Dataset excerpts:
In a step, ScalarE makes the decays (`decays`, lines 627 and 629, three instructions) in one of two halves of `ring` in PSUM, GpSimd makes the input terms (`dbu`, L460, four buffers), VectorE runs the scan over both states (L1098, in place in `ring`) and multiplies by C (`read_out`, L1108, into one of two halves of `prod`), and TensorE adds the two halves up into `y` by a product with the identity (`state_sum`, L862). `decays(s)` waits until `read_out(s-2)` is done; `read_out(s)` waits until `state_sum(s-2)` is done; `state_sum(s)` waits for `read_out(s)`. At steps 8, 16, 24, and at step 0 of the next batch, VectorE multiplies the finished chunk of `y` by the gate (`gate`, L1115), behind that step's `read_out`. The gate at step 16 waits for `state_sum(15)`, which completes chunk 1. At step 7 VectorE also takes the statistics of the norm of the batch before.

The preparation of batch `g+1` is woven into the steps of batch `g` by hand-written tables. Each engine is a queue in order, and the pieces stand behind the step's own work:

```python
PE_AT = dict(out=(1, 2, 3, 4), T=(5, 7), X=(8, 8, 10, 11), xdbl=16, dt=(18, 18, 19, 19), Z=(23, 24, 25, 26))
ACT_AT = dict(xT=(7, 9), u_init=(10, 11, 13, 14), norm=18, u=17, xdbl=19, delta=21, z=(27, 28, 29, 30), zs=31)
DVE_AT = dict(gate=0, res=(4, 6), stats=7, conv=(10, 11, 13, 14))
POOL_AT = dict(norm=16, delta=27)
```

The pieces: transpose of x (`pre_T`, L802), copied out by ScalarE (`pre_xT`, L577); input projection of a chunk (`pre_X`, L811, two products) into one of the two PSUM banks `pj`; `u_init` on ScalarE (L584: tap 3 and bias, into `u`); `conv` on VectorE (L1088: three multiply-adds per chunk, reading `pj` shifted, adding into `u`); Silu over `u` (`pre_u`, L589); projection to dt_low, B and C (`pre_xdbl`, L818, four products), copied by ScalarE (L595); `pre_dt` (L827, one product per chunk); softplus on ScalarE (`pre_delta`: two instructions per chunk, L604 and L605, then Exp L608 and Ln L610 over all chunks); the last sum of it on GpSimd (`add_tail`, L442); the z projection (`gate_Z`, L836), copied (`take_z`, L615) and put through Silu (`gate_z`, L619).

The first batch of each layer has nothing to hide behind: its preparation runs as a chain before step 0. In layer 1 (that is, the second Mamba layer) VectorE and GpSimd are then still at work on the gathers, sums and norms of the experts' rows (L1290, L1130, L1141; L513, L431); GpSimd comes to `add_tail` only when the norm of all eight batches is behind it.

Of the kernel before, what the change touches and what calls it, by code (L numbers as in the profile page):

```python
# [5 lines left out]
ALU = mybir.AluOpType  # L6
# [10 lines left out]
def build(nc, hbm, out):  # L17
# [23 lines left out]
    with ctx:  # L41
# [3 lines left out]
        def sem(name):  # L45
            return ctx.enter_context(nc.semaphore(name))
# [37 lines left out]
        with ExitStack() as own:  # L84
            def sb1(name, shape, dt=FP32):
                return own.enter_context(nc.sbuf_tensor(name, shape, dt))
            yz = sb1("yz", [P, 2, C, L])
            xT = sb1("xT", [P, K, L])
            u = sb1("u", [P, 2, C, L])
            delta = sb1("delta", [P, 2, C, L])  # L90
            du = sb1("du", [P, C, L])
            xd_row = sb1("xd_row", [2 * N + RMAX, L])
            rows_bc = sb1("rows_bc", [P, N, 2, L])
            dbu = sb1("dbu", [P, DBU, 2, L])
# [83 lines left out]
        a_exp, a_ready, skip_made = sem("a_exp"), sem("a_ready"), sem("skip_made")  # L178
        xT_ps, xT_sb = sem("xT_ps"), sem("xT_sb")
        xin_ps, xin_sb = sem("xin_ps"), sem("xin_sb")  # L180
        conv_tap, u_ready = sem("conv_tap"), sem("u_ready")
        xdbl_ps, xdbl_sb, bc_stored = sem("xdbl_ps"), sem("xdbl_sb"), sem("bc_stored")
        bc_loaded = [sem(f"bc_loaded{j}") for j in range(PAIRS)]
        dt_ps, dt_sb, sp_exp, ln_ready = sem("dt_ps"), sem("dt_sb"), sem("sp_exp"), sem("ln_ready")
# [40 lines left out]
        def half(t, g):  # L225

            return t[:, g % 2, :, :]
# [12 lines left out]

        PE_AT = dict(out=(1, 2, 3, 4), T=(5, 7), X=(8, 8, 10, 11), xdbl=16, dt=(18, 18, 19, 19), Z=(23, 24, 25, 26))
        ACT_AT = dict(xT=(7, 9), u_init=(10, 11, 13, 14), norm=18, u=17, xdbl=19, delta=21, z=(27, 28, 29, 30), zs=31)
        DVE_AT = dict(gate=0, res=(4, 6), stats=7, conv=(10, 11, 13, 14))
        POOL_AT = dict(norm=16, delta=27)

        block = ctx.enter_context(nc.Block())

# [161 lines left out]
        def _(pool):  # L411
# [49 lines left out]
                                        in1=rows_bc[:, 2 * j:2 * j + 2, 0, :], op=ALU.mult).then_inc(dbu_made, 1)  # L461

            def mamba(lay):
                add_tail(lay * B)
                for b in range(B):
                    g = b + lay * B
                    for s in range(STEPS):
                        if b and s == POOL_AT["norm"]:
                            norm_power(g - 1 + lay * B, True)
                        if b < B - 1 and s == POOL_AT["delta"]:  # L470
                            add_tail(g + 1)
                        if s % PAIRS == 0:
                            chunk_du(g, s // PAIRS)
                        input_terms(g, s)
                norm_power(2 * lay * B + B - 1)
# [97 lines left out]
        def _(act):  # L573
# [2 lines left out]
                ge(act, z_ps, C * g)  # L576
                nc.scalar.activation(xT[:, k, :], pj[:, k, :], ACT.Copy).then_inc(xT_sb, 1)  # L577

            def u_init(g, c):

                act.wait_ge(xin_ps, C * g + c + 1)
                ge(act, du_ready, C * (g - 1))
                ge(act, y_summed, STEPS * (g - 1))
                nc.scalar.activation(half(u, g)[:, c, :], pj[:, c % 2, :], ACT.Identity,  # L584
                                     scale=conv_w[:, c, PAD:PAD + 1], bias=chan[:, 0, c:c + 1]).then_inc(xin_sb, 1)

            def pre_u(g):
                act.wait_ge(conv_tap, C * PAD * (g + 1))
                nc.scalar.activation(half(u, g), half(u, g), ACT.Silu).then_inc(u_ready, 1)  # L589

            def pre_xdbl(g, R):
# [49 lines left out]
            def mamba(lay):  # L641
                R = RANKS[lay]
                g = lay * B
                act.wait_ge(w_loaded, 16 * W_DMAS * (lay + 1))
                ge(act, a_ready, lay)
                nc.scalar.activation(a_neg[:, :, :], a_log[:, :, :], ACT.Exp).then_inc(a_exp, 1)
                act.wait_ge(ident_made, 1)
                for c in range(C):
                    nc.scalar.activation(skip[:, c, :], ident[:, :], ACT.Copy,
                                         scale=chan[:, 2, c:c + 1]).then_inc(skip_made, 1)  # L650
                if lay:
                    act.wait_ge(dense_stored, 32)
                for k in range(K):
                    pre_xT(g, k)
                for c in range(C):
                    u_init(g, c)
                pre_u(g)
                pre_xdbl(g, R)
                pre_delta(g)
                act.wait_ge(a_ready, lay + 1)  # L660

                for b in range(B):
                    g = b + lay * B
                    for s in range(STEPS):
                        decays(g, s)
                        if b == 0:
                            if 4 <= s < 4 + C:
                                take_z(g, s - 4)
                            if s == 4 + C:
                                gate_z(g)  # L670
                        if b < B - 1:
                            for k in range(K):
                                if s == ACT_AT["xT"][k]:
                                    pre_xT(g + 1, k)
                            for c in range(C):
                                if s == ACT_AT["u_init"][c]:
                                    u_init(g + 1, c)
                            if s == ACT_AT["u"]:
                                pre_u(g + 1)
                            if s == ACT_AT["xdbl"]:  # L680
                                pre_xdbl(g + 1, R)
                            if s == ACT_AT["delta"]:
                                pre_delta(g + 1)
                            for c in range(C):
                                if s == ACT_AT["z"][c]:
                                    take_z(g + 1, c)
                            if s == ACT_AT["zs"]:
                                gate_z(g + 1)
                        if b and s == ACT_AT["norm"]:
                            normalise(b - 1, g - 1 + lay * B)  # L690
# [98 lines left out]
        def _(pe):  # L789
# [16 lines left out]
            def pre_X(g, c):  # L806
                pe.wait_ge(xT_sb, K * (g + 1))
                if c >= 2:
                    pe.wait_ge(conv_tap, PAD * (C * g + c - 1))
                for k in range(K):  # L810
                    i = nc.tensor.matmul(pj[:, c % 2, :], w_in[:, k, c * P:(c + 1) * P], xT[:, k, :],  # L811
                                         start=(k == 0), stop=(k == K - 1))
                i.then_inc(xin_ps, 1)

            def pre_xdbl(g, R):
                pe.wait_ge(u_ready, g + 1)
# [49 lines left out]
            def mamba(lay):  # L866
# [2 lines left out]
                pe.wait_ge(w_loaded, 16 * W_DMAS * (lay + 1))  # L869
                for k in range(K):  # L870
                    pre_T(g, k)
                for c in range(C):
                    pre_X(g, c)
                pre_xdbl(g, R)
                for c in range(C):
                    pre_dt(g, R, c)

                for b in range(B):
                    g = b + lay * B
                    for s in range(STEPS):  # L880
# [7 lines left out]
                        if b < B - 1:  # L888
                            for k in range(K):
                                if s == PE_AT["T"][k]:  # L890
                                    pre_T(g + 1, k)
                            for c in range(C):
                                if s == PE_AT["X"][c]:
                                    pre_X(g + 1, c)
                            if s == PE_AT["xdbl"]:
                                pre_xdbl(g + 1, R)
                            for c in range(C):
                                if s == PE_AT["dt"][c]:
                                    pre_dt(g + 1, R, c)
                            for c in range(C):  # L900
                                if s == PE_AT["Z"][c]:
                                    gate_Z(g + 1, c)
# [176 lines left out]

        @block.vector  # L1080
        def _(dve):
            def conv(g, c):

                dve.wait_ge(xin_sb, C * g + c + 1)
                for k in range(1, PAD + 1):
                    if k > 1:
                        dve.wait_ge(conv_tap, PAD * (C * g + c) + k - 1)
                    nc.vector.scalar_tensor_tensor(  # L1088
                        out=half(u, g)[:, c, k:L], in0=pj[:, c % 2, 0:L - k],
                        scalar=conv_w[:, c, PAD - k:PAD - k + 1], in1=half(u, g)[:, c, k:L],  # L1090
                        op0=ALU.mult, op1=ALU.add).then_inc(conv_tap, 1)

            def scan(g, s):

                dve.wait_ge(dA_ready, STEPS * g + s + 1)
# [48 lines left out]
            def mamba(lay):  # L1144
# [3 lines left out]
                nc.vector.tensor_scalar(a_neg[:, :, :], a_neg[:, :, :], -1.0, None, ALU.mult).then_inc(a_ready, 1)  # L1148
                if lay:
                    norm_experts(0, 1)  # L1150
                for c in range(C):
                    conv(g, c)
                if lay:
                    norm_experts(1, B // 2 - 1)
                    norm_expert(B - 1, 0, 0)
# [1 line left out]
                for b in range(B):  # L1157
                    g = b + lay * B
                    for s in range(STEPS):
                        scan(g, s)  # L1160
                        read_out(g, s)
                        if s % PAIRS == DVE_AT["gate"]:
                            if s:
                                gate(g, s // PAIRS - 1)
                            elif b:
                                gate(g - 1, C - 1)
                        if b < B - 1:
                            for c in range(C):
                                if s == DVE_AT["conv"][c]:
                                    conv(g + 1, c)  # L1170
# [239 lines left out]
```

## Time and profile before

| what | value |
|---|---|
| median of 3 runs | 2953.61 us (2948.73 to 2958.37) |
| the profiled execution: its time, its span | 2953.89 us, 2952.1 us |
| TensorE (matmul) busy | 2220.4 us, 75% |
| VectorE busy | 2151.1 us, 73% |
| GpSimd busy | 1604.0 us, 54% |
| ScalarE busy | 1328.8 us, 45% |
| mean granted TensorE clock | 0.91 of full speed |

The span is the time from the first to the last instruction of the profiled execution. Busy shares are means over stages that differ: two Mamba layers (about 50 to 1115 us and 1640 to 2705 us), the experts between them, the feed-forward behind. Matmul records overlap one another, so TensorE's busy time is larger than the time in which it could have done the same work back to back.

==

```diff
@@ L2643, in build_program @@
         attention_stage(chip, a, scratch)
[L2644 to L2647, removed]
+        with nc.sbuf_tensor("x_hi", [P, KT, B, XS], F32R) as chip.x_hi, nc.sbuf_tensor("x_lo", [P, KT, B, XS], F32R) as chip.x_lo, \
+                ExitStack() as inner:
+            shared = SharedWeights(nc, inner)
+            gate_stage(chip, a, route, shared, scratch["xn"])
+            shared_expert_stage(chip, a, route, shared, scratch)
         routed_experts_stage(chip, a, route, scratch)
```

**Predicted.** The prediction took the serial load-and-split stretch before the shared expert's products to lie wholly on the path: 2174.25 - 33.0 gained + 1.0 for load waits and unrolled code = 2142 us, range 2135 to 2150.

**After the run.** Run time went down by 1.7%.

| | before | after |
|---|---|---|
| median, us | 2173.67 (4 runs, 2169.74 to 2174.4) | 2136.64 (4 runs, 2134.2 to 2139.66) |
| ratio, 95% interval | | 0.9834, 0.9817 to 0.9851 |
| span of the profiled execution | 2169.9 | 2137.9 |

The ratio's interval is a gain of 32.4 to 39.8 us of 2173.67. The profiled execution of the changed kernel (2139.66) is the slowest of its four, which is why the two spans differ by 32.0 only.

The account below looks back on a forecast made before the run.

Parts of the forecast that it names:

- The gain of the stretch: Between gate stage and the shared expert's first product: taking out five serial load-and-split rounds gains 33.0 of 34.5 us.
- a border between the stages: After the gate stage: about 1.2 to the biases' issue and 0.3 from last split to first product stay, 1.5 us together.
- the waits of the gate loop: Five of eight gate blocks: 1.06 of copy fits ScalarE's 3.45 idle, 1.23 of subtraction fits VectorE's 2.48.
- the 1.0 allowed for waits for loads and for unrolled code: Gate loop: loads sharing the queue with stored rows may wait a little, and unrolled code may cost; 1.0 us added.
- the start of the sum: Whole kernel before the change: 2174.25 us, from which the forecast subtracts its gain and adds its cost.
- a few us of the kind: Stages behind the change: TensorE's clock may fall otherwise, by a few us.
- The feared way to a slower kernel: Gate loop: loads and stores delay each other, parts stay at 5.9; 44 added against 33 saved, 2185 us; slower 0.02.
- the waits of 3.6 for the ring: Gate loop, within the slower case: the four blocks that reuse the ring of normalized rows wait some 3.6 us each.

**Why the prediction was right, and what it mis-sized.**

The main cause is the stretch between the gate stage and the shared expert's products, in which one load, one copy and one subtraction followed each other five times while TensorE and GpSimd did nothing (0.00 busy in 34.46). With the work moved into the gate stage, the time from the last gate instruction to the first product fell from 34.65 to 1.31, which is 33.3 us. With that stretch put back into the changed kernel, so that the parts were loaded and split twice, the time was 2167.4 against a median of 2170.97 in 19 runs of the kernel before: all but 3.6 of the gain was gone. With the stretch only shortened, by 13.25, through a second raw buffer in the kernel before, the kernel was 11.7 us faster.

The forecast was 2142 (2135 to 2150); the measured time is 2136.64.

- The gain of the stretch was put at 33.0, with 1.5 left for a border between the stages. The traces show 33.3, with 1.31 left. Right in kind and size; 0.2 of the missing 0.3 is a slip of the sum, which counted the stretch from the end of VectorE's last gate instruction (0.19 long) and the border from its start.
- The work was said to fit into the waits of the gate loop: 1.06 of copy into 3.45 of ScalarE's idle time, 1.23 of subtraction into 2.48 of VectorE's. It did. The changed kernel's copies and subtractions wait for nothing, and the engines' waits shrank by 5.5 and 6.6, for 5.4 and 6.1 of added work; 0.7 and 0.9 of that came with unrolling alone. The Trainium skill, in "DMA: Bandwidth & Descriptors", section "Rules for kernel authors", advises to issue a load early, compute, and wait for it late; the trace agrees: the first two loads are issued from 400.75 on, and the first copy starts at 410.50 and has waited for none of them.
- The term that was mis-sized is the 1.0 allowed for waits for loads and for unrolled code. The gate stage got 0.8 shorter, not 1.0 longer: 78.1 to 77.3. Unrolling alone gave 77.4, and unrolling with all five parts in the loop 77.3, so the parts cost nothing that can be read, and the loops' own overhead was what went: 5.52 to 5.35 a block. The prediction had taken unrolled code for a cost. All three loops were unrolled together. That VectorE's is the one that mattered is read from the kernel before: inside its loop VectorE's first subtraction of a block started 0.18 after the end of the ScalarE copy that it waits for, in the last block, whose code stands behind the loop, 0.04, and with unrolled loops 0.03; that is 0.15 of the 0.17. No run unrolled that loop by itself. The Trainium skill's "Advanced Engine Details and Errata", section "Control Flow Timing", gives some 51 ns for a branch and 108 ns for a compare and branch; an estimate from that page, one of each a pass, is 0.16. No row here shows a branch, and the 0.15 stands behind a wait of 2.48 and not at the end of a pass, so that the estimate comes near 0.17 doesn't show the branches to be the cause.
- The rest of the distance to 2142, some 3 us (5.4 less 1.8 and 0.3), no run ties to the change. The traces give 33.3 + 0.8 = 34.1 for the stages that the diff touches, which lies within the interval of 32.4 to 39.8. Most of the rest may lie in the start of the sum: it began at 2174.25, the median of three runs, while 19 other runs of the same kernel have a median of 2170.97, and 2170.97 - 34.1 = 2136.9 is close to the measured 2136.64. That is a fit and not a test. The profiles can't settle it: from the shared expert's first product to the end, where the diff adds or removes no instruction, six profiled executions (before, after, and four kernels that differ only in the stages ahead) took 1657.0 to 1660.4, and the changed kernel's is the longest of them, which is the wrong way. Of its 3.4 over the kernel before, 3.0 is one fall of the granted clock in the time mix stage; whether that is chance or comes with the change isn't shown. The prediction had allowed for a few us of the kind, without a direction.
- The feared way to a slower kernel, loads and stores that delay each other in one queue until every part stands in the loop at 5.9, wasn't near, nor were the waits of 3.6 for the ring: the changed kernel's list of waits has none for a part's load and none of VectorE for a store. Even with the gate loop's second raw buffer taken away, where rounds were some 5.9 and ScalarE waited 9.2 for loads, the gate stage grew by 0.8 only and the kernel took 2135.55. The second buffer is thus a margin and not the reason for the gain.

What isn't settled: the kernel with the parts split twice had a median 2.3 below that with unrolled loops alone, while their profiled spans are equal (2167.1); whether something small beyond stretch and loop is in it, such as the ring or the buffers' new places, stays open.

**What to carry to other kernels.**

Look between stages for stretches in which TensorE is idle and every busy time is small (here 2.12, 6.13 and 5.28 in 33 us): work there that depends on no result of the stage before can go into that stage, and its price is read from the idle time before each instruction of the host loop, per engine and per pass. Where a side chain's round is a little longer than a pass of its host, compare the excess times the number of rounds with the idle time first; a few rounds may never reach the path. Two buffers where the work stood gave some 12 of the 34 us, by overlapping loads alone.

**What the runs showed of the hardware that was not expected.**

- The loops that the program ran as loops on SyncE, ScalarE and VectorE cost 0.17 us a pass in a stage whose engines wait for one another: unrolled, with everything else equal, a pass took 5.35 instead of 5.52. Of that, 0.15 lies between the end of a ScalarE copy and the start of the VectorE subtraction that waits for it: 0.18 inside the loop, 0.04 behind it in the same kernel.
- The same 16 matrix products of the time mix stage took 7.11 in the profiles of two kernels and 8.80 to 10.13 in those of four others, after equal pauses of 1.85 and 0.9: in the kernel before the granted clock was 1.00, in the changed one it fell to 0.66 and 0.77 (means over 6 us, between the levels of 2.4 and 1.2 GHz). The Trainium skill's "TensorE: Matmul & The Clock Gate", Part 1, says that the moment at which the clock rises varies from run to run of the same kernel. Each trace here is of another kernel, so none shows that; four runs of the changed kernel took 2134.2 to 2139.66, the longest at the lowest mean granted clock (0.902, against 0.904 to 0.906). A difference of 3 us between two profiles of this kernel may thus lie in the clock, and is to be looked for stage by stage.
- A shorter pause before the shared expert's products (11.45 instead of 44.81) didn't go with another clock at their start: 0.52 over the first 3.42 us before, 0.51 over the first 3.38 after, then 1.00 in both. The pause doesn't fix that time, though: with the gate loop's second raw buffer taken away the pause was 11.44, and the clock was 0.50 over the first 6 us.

...

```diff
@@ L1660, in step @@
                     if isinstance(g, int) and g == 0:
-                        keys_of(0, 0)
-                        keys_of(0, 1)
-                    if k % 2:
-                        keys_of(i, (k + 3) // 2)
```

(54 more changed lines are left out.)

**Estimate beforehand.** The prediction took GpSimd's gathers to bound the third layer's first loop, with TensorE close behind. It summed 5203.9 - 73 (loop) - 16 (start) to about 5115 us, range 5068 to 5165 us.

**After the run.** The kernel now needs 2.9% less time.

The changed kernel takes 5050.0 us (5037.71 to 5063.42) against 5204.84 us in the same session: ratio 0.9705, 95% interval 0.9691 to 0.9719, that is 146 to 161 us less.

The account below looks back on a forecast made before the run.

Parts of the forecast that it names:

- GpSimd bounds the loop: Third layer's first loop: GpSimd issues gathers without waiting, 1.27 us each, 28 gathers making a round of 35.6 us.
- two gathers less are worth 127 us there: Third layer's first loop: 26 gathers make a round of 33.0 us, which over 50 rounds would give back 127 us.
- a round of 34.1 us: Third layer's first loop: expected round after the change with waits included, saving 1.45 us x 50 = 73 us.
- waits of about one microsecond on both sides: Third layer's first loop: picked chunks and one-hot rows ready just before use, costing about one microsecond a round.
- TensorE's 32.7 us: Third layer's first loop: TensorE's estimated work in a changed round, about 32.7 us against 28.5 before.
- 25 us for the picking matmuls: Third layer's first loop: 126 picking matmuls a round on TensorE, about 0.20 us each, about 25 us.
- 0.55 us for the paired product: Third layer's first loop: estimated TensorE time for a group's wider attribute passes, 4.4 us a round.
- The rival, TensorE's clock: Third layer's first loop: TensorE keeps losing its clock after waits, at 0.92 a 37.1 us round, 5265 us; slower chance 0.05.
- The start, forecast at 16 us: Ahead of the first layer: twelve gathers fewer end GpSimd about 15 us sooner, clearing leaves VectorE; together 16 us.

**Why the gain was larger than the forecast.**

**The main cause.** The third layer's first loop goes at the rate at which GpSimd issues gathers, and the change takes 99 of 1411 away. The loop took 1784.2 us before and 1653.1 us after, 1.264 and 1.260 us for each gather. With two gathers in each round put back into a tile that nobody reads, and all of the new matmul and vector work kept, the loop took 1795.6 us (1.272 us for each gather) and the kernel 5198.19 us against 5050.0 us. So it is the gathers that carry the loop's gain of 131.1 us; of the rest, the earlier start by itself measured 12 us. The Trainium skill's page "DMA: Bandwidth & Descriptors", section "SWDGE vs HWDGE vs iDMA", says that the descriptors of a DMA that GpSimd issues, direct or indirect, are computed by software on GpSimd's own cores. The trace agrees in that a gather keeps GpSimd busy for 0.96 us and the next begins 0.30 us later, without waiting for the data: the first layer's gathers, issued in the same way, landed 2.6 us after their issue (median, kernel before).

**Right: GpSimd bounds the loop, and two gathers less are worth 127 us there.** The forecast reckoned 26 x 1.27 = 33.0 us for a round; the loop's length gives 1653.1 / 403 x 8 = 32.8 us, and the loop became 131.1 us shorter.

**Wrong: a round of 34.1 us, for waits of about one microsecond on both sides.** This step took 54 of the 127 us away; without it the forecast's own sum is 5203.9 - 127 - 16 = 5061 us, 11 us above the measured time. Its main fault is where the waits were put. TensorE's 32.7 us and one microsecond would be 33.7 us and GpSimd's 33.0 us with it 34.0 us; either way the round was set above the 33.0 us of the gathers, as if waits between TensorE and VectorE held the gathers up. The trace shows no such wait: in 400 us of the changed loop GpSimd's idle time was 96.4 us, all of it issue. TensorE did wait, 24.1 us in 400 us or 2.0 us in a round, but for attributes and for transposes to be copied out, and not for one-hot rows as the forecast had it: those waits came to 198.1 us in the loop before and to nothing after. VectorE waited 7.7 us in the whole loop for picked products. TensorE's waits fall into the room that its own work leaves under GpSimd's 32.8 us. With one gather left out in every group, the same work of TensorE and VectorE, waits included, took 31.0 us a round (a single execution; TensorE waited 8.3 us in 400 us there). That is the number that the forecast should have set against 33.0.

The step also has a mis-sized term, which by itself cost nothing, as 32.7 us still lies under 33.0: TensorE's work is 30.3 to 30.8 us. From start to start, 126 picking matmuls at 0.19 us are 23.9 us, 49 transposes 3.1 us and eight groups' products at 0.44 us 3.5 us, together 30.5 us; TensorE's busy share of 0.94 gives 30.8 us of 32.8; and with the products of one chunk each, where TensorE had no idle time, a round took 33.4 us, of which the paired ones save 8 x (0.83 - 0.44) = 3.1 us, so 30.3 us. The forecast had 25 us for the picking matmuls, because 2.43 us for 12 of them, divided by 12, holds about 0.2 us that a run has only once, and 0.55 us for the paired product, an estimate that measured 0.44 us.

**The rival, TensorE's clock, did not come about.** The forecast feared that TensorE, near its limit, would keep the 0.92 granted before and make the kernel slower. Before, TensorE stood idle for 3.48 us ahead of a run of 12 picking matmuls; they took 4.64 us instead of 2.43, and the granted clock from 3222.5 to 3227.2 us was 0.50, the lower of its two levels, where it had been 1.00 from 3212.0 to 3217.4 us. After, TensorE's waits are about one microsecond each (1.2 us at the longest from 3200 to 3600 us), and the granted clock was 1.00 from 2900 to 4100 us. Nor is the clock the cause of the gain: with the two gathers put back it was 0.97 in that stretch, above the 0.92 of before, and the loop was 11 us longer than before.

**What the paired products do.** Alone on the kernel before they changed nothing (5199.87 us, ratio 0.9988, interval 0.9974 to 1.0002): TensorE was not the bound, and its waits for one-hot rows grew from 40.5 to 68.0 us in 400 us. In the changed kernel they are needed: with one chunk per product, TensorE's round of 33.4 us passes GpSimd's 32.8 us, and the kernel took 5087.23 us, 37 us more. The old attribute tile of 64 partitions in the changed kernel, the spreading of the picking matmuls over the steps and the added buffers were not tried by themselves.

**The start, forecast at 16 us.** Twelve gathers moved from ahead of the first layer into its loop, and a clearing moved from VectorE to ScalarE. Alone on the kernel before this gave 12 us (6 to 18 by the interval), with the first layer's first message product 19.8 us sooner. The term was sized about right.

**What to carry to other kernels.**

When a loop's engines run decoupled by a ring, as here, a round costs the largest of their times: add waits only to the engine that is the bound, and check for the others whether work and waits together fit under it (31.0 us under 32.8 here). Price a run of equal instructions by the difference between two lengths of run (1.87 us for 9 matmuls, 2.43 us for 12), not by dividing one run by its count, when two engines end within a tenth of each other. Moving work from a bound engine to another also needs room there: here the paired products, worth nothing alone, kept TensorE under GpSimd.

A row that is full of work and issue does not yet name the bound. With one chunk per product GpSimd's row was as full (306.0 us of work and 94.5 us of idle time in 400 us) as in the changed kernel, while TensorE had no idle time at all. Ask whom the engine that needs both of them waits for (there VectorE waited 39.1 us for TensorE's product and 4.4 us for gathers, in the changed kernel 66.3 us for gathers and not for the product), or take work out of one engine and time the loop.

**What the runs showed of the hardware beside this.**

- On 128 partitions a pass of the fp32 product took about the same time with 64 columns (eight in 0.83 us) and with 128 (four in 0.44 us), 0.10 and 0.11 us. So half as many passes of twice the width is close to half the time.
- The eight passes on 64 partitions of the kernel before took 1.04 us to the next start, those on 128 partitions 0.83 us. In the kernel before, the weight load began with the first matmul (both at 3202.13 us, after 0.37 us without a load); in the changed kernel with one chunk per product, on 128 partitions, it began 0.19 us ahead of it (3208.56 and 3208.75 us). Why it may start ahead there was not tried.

Work order: Retype only the stretch of lines above starting at the one with "- the waits of 3.6" and stopping at the one with "- The work was", exactly as written, with both kept.

Output:
- the waits of 3.6 for the ring: Gate loop, within the slower case: the four blocks that reuse the ring of normalized rows wait some 3.6 us each.

**Why the prediction was right, and what it mis-sized.**

The main cause is the stretch between the gate stage and the shared expert's products, in which one load, one copy and one subtraction followed each other five times while TensorE and GpSimd did nothing (0.00 busy in 34.46). With the work moved into the gate stage, the time from the last gate instruction to the first product fell from 34.65 to 1.31, which is 33.3 us. With that stretch put back into the changed kernel, so that the parts were loaded and split twice, the time was 2167.4 against a median of 2170.97 in 19 runs of the kernel before: all but 3.6 of the gain was gone. With the stretch only shortened, by 13.25, through a second raw buffer in the kernel before, the kernel was 11.7 us faster.

The forecast was 2142 (2135 to 2150); the measured time is 2136.64.

- The gain of the stretch was put at 33.0, with 1.5 left for a border between the stages. The traces show 33.3, with 1.31 left. Right in kind and size; 0.2 of the missing 0.3 is a slip of the sum, which counted the stretch from the end of VectorE's last gate instruction (0.19 long) and the border from its start.
- The work was said to fit into the waits of the gate loop: 1.06 of copy into 3.45 of ScalarE's idle time, 1.23 of subtraction into 2.48 of VectorE's. It did. The changed kernel's copies and subtractions wait for nothing, and the engines' waits shrank by 5.5 and 6.6, for 5.4 and 6.1 of added work; 0.7 and 0.9 of that came with unrolling alone. The Trainium skill, in "DMA: Bandwidth & Descriptors", section "Rules for kernel authors", advises to issue a load early, compute, and wait for it late; the trace agrees: the first two loads are issued from 400.75 on, and the first copy starts at 410.50 and has waited for none of them.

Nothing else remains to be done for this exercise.